What you are asked to do: Copy each line of the records that contains the word "prediction".

Data records:
★ ★ ★ ★

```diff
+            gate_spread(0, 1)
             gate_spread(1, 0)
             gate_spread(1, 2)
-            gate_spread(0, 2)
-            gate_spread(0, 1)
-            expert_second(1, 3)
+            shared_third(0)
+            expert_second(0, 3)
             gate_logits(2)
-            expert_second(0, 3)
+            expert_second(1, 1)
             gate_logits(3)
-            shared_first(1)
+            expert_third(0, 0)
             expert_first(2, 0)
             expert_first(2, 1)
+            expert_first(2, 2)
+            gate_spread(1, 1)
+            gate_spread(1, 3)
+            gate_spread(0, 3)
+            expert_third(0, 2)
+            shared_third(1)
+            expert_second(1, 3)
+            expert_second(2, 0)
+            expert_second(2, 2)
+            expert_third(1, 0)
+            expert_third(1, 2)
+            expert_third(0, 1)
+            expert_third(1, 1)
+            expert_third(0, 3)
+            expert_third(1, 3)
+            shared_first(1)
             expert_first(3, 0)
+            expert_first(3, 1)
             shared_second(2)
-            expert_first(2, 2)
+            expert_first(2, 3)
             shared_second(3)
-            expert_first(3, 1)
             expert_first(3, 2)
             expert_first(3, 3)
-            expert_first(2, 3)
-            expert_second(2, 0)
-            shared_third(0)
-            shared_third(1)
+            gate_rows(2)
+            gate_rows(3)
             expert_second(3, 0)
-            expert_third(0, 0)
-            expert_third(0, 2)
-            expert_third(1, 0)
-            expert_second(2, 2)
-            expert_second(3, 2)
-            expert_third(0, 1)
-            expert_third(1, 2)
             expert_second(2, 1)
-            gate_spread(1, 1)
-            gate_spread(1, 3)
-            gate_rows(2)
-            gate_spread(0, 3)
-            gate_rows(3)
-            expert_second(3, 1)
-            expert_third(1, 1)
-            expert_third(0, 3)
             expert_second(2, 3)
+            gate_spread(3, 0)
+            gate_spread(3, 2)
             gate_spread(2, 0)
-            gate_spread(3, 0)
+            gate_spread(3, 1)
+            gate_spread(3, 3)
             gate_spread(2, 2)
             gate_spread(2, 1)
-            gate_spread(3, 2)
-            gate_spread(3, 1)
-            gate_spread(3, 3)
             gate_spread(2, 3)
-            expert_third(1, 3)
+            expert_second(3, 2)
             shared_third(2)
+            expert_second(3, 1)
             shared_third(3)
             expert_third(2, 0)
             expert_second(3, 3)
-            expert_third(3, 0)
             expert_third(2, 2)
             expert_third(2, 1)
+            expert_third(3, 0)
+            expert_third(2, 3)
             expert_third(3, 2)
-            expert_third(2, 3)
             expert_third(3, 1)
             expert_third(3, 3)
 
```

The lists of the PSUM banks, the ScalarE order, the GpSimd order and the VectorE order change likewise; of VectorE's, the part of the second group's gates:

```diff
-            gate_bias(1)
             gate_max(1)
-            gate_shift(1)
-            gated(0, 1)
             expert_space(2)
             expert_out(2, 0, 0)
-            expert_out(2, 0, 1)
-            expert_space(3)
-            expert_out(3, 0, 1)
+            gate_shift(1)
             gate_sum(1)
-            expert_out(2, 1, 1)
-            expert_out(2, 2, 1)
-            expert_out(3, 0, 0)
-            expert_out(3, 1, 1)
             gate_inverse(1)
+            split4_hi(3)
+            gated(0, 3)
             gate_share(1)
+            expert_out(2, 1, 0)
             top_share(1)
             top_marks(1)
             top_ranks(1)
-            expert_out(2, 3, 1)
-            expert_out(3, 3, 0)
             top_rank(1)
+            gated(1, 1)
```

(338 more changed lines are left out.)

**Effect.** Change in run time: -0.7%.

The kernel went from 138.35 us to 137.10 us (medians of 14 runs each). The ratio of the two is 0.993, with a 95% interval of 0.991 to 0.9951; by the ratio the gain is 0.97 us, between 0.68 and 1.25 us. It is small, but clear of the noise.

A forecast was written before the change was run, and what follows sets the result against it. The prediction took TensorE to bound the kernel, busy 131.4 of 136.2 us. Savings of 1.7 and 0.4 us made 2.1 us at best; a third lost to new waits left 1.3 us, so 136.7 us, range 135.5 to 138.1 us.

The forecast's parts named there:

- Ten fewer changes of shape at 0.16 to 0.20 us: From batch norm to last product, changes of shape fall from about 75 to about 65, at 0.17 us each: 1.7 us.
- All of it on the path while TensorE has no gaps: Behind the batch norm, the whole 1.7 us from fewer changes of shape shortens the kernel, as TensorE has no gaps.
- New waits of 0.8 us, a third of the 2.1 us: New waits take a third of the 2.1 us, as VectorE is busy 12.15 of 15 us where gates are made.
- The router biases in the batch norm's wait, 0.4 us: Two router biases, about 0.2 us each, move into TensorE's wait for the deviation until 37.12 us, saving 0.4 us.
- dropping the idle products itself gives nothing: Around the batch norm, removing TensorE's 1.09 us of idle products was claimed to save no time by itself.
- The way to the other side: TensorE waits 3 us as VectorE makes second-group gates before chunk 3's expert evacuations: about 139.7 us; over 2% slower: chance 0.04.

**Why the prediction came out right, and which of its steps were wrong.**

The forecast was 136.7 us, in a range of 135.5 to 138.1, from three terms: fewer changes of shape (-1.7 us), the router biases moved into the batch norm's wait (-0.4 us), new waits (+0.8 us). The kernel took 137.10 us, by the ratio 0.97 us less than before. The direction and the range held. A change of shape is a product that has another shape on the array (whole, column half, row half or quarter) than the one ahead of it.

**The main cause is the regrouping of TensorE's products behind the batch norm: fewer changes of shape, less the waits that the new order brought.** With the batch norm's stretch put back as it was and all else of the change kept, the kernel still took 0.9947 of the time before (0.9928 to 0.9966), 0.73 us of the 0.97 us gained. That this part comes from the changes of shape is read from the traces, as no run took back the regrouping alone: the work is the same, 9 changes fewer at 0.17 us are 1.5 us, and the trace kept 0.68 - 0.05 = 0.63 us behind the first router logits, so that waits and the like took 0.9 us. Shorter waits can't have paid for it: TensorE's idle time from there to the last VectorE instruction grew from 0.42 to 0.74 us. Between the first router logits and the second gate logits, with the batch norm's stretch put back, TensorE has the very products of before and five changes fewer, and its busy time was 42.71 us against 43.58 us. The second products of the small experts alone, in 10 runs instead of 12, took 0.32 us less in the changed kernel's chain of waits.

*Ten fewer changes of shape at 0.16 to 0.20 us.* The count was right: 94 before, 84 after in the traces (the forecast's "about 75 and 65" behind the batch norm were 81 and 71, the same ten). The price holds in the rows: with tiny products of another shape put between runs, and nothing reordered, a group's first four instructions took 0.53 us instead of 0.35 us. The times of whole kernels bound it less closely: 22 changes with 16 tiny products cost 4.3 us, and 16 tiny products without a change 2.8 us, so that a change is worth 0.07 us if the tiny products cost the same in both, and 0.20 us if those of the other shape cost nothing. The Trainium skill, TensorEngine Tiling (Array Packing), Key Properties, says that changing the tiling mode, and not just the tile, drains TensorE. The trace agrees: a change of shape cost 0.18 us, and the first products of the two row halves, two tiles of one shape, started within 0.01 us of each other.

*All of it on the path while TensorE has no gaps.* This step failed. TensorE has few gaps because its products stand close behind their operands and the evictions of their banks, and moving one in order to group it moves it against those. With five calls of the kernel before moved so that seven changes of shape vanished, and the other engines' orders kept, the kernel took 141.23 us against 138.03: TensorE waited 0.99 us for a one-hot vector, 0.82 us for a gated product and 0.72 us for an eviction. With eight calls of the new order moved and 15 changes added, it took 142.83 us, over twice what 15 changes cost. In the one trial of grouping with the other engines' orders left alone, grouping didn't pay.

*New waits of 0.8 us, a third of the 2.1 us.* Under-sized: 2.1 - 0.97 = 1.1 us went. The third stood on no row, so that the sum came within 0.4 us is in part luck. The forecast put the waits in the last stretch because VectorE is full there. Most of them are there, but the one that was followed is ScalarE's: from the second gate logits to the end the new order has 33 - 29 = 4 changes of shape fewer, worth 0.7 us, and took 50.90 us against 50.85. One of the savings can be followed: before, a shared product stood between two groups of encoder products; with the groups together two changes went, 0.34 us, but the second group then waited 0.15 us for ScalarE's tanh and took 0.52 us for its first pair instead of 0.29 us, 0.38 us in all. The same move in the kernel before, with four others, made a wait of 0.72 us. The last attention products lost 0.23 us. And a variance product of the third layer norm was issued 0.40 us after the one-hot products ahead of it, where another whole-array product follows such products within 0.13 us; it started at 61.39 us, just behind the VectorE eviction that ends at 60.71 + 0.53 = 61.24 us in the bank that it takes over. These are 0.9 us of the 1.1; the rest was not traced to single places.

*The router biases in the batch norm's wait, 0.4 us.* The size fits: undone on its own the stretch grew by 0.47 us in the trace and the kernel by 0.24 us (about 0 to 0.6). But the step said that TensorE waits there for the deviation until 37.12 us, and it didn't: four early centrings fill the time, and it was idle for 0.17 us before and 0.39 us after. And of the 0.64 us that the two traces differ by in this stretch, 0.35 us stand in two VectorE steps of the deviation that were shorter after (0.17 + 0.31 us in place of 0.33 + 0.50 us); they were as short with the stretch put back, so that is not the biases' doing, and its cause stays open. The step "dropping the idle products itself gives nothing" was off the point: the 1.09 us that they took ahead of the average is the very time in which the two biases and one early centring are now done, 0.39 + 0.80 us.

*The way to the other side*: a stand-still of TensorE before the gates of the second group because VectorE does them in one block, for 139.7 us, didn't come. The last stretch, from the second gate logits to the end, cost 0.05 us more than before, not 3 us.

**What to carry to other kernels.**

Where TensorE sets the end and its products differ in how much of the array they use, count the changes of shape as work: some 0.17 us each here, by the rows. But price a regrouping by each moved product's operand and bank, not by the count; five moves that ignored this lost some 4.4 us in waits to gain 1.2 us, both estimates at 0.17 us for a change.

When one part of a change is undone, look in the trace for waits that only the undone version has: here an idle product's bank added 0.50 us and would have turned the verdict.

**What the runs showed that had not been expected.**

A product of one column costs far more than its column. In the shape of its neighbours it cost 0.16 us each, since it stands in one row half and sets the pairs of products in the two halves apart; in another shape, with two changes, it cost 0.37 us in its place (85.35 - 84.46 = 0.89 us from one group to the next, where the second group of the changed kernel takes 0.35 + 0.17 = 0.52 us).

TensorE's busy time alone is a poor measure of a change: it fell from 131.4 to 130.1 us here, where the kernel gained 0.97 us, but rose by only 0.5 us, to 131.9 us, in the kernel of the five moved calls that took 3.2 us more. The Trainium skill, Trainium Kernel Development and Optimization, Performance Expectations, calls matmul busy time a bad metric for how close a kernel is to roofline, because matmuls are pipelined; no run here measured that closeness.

★ ★ ★ ★

Completed exercise:
A forecast was written before the change was run, and what follows sets the result against it. The prediction took TensorE to bound the kernel, busy 131.4 of 136.2 us. Savings of 1.7 and 0.4 us made 2.1 us at best; a third lost to new waits left 1.3 us, so 136.7 us, range 135.5 to 138.1 us.
**Why the prediction came out right, and which of its steps were wrong.**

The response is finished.